Au recensement de 1906 (dernier recensement où la Rue Saint Pothin existe avant qu'elle ne devienne la Rue Philippe de Lassalle), il n'y a plus de religieuses au 23, Rue Saint Pothin... mais des instituteurs/institutrices pour ce qui semble être une école (pas d'élèves recensés).
Voilà mes questions :
+ j'aimerais localiser précisement le couvent en 1901 (plan, photos, carte postale...)

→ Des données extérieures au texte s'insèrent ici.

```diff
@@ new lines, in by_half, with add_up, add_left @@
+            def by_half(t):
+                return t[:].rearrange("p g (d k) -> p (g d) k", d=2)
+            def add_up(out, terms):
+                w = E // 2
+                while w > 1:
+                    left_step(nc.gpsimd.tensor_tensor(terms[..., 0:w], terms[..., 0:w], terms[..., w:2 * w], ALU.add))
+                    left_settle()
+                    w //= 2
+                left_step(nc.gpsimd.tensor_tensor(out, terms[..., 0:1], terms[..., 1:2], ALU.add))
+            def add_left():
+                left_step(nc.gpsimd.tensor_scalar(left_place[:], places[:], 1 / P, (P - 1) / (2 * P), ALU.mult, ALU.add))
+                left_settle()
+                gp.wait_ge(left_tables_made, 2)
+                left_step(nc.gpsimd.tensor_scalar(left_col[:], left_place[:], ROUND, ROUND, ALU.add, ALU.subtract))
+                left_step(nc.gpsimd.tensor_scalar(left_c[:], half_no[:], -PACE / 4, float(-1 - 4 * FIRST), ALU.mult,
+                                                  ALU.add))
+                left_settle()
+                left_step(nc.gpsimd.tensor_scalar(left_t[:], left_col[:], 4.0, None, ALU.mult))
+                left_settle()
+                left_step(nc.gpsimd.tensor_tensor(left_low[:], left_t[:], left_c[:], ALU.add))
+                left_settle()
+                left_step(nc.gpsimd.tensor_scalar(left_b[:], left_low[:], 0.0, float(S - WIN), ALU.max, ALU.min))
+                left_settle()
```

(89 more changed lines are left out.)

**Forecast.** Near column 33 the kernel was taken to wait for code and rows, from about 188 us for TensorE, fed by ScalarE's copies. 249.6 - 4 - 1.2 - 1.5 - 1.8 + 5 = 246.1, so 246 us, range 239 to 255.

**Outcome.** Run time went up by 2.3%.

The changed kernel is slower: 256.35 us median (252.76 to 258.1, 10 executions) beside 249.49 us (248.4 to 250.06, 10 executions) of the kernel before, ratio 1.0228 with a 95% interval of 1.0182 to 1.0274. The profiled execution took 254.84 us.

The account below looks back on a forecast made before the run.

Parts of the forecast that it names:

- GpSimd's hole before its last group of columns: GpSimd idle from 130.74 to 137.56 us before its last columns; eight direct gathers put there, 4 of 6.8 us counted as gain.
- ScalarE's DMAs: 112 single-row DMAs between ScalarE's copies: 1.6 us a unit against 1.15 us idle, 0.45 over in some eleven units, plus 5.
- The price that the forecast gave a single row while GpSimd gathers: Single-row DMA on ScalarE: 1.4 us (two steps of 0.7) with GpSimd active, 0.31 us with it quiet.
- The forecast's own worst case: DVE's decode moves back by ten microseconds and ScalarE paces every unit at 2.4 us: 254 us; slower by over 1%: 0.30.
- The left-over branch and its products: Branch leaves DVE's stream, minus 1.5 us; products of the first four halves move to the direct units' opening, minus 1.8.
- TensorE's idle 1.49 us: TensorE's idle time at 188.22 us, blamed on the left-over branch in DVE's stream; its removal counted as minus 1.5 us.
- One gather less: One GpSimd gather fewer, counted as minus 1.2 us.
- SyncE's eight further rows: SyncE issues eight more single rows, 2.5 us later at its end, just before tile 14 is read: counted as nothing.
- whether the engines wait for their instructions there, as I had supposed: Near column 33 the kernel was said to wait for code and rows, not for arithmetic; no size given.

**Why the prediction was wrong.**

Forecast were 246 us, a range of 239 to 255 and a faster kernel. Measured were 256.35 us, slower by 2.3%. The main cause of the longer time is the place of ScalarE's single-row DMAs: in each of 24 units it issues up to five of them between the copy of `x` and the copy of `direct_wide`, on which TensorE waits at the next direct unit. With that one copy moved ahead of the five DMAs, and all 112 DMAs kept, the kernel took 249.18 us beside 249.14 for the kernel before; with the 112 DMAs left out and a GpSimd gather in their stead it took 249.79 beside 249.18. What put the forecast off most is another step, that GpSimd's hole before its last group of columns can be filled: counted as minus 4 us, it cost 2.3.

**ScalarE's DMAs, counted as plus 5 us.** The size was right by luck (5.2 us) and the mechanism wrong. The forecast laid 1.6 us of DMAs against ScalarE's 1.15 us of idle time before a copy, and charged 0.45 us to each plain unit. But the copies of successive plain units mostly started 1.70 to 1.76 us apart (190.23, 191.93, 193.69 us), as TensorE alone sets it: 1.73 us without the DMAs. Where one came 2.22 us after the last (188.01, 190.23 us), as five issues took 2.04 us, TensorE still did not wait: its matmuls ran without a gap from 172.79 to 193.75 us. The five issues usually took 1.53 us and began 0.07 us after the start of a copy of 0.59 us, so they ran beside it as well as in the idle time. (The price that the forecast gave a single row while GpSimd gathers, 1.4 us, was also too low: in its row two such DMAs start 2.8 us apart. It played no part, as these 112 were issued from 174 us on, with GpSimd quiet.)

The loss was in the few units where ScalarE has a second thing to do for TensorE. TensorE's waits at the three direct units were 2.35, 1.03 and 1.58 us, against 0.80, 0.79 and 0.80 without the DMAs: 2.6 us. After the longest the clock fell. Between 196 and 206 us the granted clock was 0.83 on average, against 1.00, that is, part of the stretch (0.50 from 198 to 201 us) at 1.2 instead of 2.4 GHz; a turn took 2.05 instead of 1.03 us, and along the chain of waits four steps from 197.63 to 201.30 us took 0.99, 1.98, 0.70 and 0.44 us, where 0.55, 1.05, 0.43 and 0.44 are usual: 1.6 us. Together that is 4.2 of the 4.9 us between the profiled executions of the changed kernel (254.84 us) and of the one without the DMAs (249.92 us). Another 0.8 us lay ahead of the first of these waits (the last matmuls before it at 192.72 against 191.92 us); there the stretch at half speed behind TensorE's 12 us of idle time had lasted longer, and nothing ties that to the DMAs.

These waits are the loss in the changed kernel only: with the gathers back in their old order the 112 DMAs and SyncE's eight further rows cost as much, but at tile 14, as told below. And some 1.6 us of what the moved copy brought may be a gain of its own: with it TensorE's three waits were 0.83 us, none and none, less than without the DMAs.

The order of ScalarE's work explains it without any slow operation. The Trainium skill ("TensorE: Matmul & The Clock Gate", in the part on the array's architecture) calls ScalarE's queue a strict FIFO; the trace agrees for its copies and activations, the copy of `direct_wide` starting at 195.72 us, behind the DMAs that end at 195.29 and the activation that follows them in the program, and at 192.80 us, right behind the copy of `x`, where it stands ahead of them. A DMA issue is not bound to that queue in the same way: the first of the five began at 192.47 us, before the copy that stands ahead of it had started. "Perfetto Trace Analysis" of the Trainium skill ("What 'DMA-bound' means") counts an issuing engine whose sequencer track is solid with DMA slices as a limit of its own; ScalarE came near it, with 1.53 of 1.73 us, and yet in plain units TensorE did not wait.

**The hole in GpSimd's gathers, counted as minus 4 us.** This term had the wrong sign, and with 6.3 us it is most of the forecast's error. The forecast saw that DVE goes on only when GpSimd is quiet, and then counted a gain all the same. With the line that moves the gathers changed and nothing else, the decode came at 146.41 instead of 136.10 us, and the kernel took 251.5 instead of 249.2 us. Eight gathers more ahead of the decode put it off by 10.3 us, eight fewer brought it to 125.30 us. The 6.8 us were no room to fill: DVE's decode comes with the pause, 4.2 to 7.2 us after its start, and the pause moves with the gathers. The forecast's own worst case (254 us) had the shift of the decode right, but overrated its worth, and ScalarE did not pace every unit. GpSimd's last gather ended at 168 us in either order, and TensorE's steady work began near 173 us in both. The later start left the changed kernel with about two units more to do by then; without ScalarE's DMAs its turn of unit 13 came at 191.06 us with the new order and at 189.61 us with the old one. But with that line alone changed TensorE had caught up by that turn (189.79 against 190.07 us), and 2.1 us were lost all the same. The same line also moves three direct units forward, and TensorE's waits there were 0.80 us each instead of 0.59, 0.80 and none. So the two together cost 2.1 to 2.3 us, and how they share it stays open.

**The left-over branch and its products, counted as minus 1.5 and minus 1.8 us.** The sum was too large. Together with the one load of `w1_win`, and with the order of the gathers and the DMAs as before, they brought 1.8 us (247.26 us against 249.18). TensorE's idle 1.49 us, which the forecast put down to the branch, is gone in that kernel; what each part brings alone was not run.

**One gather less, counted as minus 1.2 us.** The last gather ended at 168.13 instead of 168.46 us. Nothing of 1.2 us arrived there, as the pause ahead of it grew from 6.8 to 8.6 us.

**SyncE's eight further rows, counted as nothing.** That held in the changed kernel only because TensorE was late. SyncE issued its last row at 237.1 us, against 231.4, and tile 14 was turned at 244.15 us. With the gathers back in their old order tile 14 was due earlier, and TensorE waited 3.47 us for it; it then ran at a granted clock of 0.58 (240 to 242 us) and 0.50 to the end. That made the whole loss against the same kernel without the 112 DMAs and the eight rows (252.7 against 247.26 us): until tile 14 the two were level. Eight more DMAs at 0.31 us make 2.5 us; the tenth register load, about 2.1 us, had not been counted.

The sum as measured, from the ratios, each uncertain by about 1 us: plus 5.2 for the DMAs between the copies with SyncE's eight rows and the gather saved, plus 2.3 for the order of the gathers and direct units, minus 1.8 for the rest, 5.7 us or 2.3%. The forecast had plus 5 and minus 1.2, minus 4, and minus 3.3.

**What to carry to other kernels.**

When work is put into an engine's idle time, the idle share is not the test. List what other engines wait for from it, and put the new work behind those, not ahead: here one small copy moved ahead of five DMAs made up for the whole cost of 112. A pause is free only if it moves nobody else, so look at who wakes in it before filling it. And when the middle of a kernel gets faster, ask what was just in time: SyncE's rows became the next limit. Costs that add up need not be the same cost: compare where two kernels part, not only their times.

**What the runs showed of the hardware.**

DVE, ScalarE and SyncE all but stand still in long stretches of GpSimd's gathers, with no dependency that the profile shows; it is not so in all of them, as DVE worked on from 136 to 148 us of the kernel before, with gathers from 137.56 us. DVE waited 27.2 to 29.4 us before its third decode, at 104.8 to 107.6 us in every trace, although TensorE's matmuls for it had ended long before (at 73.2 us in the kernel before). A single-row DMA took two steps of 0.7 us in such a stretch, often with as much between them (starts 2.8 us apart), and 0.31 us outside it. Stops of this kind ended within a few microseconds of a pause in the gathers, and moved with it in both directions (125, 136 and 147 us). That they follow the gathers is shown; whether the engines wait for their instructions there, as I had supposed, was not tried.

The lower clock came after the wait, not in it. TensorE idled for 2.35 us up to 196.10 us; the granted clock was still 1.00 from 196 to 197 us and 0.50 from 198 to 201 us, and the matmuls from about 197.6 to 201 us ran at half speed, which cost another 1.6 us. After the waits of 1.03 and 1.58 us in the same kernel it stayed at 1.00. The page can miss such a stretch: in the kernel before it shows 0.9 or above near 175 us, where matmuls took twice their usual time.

+ J'aimerais savoir quel est l'établissement scolaire existant en 1906 et ayant pris la suite du couvent
+ J'aimerais savoir pourquoi le couvent a disparu et où sont allées les religieuses encore présentes en 1901 ?
Merci de votre aide.
Cordialement.
Thierry J.
Réponse du Guichet
Si l'histoire de la congrégation de Saint-Elizabeth est bien connue avant la Révolution, on ne sait pas grand chose de son devenir au XIXe siècle, sinon que les sœurs possédaient un couvent sur le plateau de la Croix-Rousse.
Bonjour,
Si on se réfère aux Plans parcellaires de la ville de Lyon (voir le secteur 69 ci joint), on peut localiser assez facilement le couvent aujourd'hui à l'emplacement de la place Picard sur la rue Philippe de Lassalle dans le IVe arrondissement :

Les religieuses sont établies à cet emplacement depuis 1831:
A la Révolution, les religieuses perdent leur couvent. En 1815, quelques religieuses rescapées de ces couvents disparus voulurent établir un monastère de Sainte-Elizabeth. Elles s'installèrent aux Chartreux, dans une maison qui fut jadis le cellier des Pères, et qui fut plus tard compris dans le bâtiment du pensionnat; elles y restèrent jusqu'en 1831. A cette époque elles se fixèrent, au nombre de trente-deux, dans une propriété qu'elles avaient achetée dans la rue Saint-Pothin, où elles sont encore. (...) Les religieuses actuelles de Saint-Elizabeth suivent encore ces mêmes constituions ; elles se consacrent à l'éducation de la jeunesse, mais leur but principal est la prière pour la conversion des pêcheurs.
source: Les anciens couvents de Lyon, p.359
(D'autres sources attestent de la présence du couvent à cette adresse. Par exemple dans le Guide indicateur de la Ville de Lyon, en 1873 : "Rue Saint Pothin : Ste Elisabeth, 23 : Couvent dames Ste Elisabeth", mais nous n'avons rien trouvé dans La Revue du Lyonnais ).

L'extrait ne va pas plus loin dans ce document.